Mieszkańcy żyją w strachu

Lew uciekł z rezerwatu, a następnie zaatakował mężczyznę. Mieszkańcy żyją w strachu

Na Netflixie od niedawna dostępny jest serial „ZOO”, który opowiada o tym, że zwierzęta robią wszystko, aby przejąć władzę nad światem, a grupa naukowców i agentów specjalnych próbuje to powstrzymać. Wydaje się, że zwierzęta byłyby do tego zdolne po tym, co im czasem fundujemy… Lew najwyraźniej miał już dosyć ograniczania jego wolności, więc postanowił uciec z Parku Narodowego Nairobi w Kenii, a następnie zaatakował mężczyznę. Wszystkie władze w tamtym rejonie proszą mieszkańców, aby zostali w domach, dopóki zwierzę się nie odnajdzie.

Zdjęcie poglądowe

Ryzyko, że zwierzę postanowi kolejny raz zaatakować jest całkiem spore. Szczególnie, kiedy zgłodnieje.

Lew zagryzł mężczyznę

Kiedy uciekł – zaatakował. Jego ofiarą okazał się Rono Kipkirui Simion. Wracał z pracy do domu, kiedy stanął oko w oko z drapieżnikiem. Nie miał absolutnie żadnych szans. Zginął w piątek wieczorem. W poniedziałek, w pobliżu uniwersytety Africa Nazarene, szef mężczyzny zobaczył zwierzę, które już pożerało swoją ofiarę. A w zasadzie niemalże w całości ją zjadł – znaleziono tylko głowę i rękę zaginionego.

Niektóre części jego ciała były rozrzucone na ziemi.
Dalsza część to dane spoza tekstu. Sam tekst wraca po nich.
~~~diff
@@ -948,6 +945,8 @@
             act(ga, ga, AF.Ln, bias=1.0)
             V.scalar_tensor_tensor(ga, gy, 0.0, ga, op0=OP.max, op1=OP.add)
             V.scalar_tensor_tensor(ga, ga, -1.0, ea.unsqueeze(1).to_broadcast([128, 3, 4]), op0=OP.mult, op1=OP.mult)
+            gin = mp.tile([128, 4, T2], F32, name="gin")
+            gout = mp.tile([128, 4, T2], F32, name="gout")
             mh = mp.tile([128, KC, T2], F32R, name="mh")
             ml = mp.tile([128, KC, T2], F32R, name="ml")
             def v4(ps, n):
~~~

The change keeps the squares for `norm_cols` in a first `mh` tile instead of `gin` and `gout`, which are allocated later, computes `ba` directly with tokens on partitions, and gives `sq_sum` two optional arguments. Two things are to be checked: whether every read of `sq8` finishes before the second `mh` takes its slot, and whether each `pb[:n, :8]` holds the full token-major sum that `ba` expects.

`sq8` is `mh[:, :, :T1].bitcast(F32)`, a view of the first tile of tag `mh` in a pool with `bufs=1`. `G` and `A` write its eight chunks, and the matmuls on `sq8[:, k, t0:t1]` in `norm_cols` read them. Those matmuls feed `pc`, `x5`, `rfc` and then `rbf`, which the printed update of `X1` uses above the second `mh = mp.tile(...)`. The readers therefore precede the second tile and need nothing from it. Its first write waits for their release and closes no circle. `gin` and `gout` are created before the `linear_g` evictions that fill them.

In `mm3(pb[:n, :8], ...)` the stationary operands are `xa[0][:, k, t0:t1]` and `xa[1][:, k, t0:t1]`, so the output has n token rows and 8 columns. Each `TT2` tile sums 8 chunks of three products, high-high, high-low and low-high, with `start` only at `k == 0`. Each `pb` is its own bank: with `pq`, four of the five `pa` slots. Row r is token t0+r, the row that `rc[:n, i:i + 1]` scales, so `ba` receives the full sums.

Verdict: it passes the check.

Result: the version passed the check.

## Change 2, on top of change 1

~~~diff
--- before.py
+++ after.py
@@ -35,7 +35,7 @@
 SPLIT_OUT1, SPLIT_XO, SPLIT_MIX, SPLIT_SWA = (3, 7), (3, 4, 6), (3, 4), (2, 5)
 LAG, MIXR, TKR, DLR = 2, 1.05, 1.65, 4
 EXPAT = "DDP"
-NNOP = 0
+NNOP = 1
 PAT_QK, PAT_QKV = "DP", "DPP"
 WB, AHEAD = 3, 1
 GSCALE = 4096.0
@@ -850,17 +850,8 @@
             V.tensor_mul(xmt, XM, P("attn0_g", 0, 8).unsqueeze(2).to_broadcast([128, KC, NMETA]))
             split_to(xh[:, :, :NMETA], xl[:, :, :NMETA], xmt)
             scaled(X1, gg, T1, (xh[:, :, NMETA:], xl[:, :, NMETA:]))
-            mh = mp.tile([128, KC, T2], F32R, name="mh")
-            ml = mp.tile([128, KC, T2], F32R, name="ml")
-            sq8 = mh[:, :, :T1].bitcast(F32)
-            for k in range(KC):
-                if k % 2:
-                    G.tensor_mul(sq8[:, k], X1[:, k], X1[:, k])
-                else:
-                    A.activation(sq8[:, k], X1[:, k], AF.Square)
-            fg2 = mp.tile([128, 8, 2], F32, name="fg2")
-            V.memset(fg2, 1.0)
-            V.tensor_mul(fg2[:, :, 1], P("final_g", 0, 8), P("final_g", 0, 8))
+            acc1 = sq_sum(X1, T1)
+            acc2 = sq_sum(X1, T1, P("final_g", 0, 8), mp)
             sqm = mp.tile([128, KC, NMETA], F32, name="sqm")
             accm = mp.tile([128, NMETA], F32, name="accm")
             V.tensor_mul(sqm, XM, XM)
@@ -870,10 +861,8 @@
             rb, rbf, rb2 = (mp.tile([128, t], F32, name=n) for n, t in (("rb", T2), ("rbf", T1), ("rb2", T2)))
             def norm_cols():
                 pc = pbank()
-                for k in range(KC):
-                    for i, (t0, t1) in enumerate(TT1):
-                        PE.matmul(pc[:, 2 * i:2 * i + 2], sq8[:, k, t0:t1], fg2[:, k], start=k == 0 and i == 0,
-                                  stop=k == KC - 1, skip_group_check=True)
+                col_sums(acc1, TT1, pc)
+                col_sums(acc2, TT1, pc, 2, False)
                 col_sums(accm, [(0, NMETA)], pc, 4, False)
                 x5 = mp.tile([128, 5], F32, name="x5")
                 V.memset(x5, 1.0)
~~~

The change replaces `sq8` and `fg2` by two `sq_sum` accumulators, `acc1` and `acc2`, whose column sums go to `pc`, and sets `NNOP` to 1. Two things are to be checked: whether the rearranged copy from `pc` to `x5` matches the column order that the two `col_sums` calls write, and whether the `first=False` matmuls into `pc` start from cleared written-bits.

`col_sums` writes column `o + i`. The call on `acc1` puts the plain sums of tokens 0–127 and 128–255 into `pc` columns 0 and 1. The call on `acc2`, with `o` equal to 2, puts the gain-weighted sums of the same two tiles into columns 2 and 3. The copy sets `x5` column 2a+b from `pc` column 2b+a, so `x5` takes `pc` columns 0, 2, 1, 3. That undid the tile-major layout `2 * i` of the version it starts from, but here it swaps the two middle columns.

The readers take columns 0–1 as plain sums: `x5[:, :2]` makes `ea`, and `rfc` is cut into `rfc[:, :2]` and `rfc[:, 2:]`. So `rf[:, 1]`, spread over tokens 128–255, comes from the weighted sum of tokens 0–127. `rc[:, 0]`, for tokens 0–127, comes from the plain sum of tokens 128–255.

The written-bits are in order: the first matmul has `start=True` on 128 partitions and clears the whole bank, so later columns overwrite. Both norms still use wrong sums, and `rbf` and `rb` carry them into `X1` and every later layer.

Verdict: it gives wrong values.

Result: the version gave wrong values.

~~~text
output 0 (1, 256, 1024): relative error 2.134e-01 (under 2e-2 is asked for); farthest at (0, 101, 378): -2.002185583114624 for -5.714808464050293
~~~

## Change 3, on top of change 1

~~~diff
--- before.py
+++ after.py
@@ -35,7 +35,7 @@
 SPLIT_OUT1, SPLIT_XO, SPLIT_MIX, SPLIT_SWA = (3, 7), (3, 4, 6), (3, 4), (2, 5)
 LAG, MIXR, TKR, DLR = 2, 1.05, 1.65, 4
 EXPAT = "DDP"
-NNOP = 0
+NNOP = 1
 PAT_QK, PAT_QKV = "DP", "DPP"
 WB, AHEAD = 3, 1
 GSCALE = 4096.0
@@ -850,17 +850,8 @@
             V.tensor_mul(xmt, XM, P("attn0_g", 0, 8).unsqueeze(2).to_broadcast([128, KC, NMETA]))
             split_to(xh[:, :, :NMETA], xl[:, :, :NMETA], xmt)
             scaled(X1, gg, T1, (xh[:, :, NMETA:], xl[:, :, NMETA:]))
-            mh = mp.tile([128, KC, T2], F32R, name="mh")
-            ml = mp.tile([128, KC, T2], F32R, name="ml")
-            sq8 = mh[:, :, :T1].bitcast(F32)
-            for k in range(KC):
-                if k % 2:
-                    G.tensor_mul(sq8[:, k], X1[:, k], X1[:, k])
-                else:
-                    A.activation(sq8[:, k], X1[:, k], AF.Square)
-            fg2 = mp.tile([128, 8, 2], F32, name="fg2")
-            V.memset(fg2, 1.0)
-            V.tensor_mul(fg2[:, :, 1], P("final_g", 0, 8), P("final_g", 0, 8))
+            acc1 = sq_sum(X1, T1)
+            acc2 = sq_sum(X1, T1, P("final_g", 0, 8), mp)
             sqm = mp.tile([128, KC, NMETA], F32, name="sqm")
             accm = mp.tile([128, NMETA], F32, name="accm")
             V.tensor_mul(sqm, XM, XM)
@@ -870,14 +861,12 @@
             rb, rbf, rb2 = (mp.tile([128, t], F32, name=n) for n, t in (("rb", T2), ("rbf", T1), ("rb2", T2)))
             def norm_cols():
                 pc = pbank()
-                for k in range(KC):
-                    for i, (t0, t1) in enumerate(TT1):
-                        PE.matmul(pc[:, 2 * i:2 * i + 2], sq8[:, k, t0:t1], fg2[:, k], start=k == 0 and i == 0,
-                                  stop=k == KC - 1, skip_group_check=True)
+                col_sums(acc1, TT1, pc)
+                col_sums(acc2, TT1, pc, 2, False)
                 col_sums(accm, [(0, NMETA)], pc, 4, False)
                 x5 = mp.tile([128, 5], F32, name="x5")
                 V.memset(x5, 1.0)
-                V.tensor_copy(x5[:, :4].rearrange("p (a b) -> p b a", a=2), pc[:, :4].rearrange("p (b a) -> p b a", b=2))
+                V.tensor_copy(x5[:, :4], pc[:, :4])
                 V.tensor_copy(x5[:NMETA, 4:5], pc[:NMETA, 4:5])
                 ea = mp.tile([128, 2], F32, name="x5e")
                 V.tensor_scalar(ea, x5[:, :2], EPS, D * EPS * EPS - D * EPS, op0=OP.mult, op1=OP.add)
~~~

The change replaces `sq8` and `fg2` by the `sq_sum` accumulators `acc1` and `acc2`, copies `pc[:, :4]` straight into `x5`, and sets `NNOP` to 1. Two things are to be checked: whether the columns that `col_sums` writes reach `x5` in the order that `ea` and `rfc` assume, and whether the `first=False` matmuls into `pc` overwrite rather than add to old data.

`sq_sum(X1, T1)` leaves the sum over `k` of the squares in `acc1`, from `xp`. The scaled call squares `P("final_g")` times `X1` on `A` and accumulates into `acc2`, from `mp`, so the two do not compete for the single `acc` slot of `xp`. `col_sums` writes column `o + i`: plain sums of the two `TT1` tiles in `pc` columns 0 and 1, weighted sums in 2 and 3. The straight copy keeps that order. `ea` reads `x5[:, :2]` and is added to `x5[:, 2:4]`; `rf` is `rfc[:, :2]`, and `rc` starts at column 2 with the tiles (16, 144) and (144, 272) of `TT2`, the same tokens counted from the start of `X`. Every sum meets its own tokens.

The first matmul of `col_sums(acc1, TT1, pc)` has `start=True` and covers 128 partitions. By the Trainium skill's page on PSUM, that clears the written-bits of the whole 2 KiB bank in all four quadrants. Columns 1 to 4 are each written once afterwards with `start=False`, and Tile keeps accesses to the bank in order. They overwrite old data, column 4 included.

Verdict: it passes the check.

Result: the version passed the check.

Jego pracodawca próbował odstraszyć lwa, ale ten nie chciał odejść

- powiedział brat ofiary. Nie był to jedyny łup krwiożerczego kota – zabił już ponad 30 psów i zwierząt gospodarskich, jakie spotkał na swojej drodze. Władze robią wszystko, aby odnaleźć lwa.
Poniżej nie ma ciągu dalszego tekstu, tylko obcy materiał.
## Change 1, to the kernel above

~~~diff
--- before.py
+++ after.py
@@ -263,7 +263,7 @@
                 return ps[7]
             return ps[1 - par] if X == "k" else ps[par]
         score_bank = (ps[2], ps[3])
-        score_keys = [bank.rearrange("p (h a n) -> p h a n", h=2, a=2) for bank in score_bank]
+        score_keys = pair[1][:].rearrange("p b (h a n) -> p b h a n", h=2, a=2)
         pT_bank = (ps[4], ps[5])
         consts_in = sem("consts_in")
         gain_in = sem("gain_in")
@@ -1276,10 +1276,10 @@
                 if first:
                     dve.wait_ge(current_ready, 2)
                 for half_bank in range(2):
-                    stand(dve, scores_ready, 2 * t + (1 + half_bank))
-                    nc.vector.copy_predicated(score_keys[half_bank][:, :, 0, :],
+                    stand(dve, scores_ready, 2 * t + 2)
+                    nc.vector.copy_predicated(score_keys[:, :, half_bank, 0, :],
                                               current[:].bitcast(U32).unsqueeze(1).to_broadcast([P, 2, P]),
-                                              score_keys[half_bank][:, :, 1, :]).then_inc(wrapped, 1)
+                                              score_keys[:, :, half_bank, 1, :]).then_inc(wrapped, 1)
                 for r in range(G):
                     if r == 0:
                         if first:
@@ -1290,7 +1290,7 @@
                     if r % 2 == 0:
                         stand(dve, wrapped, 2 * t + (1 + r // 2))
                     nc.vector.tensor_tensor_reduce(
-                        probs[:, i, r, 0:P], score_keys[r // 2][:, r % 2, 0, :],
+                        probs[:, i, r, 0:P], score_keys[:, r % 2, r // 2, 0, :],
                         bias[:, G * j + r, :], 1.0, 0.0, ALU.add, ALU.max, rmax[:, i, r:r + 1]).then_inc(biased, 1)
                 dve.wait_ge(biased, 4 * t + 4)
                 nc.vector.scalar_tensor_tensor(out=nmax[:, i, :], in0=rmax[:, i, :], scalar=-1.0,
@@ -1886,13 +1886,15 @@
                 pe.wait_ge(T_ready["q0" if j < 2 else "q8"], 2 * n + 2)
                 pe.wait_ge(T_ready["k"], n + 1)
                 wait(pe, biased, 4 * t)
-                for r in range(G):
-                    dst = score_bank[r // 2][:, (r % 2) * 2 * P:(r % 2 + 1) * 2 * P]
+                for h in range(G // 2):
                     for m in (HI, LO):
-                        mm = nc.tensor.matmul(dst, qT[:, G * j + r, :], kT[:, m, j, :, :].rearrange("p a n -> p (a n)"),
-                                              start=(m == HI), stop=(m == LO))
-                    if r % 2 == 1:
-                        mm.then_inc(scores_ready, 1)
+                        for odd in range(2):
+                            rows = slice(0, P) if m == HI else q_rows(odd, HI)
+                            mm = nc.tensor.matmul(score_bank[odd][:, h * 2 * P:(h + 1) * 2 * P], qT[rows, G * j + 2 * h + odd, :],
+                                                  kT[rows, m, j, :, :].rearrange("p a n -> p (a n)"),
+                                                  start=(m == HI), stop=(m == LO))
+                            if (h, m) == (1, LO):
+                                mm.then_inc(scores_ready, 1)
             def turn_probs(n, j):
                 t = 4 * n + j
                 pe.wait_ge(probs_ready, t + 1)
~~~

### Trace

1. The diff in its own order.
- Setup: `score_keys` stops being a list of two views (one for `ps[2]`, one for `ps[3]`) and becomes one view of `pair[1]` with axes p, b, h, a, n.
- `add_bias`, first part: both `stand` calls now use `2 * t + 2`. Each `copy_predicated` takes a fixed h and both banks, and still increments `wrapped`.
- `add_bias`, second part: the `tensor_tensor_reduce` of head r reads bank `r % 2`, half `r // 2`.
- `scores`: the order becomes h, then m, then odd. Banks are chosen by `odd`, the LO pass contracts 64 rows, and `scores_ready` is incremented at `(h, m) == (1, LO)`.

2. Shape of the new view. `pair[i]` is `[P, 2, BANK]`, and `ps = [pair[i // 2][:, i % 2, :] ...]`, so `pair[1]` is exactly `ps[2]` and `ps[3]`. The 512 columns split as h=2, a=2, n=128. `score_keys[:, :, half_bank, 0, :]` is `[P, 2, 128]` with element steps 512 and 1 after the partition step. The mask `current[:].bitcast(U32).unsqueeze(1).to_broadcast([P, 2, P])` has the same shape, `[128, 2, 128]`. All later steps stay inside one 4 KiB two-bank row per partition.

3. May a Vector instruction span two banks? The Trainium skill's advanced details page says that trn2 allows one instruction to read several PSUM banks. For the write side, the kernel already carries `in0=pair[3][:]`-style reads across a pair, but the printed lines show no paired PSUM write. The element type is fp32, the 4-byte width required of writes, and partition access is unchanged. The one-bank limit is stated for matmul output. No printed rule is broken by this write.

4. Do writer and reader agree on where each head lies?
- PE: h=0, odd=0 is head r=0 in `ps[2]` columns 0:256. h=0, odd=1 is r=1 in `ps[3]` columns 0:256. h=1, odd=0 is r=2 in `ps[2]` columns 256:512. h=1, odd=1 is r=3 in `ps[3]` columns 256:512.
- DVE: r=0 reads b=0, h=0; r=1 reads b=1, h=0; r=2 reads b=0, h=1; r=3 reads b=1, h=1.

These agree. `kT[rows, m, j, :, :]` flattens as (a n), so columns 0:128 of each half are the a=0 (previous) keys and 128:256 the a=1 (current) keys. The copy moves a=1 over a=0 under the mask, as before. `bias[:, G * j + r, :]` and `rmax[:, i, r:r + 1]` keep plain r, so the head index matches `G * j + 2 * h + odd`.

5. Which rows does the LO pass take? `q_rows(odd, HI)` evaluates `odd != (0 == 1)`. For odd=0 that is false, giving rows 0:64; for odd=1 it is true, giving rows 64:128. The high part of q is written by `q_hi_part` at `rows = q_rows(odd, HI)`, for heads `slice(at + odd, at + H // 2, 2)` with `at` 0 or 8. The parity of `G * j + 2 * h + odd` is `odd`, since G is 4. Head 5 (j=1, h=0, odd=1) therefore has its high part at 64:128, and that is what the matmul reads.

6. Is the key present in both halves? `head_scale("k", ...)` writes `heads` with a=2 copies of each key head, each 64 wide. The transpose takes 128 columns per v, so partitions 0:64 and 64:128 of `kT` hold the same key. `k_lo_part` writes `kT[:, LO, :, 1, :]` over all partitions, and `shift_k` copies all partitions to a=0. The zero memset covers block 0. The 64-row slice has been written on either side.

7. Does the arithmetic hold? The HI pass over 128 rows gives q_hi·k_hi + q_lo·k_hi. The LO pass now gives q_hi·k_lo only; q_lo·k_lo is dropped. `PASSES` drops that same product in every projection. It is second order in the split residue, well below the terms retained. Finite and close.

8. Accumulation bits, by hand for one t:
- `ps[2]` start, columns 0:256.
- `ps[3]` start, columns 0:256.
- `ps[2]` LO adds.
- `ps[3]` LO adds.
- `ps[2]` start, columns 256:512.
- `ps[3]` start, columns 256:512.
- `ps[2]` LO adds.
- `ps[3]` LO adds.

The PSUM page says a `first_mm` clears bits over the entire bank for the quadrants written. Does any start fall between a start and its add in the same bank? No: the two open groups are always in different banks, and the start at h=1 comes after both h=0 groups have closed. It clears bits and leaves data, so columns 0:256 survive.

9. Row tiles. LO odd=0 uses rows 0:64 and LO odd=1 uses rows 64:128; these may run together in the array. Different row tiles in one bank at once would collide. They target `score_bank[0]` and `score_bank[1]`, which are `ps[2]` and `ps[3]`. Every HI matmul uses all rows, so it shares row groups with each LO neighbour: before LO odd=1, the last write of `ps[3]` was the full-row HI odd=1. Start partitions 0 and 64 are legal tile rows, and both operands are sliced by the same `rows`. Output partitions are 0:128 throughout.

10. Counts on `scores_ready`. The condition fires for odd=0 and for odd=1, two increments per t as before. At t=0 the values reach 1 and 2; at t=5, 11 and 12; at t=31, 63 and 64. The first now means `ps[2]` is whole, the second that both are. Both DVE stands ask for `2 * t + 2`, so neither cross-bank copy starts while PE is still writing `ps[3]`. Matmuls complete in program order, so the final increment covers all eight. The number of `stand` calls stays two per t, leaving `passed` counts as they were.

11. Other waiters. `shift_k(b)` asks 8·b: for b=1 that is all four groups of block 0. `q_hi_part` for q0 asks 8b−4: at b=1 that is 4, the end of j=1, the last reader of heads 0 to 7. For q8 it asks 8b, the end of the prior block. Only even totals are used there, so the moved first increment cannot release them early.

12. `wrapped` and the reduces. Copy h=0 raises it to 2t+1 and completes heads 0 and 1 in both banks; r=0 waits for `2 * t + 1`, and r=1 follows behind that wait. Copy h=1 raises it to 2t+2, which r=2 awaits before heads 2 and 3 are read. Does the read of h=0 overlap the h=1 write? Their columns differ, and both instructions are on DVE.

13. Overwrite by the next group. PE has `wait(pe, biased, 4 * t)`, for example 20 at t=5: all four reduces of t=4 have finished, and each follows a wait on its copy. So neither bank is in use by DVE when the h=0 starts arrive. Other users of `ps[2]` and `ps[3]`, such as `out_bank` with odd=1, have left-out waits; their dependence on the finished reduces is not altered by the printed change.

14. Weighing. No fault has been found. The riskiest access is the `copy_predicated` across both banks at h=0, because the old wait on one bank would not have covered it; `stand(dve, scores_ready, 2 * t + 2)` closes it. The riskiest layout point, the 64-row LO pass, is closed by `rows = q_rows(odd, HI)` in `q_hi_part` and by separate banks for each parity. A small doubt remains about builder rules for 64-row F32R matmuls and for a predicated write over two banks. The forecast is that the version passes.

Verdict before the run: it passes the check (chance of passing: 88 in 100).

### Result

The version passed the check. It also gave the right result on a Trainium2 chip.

Jak się okazuje – Park Narodowy Nairobi nie jest do końca zamknięty, a taka sytuacja nie zdarza się po raz pierwszy. Mimo elektrycznego ogrodzenia, w niektórych miejscach zwierzętom udaje się dostać do miasta. Mieszkańcy podkreślają, że takie zdarzenie miało miejsce w 2016 roku, ale wtedy uciekło z Parku stado lwów, które zaatakowało i zjadło częściowo innego mężczyznę. Skarżą się również, że zgłaszali to do władz, ale ci ignorowali ich skargi.